Starting with the line that contains "9. Index mapping." and stopping after the line that contains "output 0 (2, 4096, 2048): relative", copy the entries below exactly. Include nothing else.

══════

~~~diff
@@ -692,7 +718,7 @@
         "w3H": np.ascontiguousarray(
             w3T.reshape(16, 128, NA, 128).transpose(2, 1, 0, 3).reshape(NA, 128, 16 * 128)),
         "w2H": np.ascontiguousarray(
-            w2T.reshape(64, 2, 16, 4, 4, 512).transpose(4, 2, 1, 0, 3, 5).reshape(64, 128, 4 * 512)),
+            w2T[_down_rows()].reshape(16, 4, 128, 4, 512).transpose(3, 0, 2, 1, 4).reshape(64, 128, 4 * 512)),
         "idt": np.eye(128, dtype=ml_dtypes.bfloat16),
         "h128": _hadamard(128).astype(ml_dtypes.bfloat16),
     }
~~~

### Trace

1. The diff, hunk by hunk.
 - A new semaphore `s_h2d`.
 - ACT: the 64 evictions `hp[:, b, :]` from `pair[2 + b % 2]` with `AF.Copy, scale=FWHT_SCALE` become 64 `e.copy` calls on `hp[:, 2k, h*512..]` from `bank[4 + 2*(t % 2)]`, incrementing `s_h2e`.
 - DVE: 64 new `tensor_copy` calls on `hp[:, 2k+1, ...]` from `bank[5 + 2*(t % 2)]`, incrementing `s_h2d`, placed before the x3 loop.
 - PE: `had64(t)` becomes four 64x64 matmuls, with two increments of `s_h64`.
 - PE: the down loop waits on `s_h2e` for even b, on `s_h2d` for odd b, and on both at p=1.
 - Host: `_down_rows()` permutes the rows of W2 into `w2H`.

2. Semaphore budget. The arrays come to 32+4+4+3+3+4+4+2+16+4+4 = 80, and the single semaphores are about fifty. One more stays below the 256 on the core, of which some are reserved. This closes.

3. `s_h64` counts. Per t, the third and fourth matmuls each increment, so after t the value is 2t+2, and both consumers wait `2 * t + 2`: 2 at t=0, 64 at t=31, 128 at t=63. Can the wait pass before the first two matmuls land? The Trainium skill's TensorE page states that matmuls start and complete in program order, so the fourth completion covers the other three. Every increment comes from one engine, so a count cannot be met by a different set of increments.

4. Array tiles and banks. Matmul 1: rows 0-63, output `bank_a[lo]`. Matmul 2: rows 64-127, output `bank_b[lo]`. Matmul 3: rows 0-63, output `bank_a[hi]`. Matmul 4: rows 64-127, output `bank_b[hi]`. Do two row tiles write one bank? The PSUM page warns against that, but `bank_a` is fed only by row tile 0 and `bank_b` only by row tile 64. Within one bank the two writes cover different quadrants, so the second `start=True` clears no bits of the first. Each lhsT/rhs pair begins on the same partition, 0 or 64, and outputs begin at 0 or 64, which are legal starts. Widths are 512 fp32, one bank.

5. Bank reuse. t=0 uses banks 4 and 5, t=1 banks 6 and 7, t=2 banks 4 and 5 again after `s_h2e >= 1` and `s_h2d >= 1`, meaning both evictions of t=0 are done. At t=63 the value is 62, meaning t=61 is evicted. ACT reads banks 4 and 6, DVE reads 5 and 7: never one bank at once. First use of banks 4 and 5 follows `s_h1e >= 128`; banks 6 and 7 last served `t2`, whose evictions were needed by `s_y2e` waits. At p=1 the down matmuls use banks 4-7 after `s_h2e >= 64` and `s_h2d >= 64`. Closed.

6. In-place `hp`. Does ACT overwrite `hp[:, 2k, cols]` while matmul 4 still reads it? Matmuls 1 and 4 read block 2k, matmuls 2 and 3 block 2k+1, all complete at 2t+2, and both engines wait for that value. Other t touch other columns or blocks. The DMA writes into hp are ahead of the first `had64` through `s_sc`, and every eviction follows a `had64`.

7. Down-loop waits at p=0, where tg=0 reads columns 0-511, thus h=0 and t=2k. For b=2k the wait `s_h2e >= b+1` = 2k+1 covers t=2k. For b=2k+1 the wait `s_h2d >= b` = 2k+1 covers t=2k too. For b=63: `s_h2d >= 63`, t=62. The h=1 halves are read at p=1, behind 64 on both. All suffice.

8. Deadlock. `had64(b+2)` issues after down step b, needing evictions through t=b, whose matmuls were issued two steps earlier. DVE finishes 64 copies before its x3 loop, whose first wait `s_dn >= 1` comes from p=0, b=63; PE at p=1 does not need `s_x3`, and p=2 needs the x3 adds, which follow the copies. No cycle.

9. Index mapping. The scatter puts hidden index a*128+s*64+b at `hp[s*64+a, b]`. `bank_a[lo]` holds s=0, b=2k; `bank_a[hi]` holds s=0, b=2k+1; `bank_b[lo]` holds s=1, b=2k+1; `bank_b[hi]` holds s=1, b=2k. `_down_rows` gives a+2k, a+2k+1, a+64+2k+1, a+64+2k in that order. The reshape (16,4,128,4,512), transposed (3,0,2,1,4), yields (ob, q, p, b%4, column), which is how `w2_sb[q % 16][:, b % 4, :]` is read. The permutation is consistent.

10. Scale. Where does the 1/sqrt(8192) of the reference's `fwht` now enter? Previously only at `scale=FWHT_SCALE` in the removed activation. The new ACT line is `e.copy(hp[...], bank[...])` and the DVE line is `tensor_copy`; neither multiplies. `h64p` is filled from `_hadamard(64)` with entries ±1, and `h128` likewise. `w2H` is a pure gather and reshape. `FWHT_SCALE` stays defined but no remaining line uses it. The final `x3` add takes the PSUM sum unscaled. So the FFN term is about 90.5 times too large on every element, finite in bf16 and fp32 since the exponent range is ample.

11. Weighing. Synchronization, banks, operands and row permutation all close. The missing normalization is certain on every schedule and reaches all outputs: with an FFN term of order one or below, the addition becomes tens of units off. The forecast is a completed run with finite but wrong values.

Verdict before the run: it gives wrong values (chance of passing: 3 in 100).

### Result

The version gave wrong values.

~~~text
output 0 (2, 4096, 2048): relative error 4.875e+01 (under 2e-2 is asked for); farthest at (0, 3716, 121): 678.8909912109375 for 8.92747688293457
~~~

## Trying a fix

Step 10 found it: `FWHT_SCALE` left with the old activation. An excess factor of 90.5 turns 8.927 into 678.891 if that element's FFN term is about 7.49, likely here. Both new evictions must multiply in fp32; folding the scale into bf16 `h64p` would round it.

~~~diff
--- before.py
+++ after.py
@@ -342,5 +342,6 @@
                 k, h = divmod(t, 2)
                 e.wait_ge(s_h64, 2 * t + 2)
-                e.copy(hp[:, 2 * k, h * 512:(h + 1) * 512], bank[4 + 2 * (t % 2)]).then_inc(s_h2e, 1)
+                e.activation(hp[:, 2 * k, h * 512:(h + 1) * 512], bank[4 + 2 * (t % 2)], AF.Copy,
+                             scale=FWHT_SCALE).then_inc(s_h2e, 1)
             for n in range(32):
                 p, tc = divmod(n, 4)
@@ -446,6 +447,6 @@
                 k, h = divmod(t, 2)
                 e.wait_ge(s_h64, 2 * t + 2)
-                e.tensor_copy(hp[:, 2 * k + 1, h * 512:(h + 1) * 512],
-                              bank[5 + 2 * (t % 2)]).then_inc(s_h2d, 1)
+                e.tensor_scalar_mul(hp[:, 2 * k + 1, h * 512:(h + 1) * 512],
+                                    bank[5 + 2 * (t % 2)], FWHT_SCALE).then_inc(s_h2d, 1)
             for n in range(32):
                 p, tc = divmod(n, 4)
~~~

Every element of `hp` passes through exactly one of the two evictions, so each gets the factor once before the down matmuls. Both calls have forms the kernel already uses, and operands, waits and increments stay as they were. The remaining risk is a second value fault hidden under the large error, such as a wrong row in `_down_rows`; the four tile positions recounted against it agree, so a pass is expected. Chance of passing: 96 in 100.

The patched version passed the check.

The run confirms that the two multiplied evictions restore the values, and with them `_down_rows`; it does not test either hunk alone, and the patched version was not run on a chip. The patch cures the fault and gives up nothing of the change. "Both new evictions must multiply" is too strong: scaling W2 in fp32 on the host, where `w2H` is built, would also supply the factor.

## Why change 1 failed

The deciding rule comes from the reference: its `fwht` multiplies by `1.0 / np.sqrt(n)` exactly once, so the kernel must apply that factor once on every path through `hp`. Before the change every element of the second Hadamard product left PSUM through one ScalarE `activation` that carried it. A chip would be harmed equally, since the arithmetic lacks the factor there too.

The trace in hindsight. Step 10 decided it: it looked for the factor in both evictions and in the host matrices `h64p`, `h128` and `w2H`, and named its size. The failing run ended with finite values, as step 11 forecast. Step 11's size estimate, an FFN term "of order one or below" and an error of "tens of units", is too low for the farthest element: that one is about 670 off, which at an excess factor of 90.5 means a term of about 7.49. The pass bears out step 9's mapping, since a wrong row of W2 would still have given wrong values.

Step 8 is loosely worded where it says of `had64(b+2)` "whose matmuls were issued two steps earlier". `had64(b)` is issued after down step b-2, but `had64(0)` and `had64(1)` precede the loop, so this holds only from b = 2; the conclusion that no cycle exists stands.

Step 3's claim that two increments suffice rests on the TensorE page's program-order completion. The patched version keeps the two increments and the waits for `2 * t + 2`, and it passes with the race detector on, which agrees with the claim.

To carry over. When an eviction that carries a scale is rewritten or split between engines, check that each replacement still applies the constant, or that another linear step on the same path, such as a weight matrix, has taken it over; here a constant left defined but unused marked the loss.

══════

* [SOLUTION]
9. Index mapping. The scatter puts hidden index a*128+s*64+b at `hp[s*64+a, b]`. `bank_a[lo]` holds s=0, b=2k; `bank_a[hi]` holds s=0, b=2k+1; `bank_b[lo]` holds s=1, b=2k+1; `bank_b[hi]` holds s=1, b=2k. `_down_rows` gives a+2k, a+2k+1, a+64+2k+1, a+64+2k in that order. The reshape (16,4,128,4,512), transposed (3,0,2,1,4), yields (ob, q, p, b%4, column), which is how `w2_sb[q % 16][:, b % 4, :]` is read. The permutation is consistent.

10. Scale. Where does the 1/sqrt(8192) of the reference's `fwht` now enter? Previously only at `scale=FWHT_SCALE` in the removed activation. The new ACT line is `e.copy(hp[...], bank[...])` and the DVE line is `tensor_copy`; neither multiplies. `h64p` is filled from `_hadamard(64)` with entries ±1, and `h128` likewise. `w2H` is a pure gather and reshape. `FWHT_SCALE` stays defined but no remaining line uses it. The final `x3` add takes the PSUM sum unscaled. So the FFN term is about 90.5 times too large on every element, finite in bf16 and fp32 since the exponent range is ample.

11. Weighing. Synchronization, banks, operands and row permutation all close. The missing normalization is certain on every schedule and reaches all outputs: with an FFN term of order one or below, the addition becomes tens of units off. The forecast is a completed run with finite but wrong values.

Verdict before the run: it gives wrong values (chance of passing: 3 in 100).

### Result

The version gave wrong values.

~~~text
output 0 (2, 4096, 2048): relative error 4.875e+01 (under 2e-2 is asked for); farthest at (0, 3716, 121): 678.8909912109375 for 8.92747688293457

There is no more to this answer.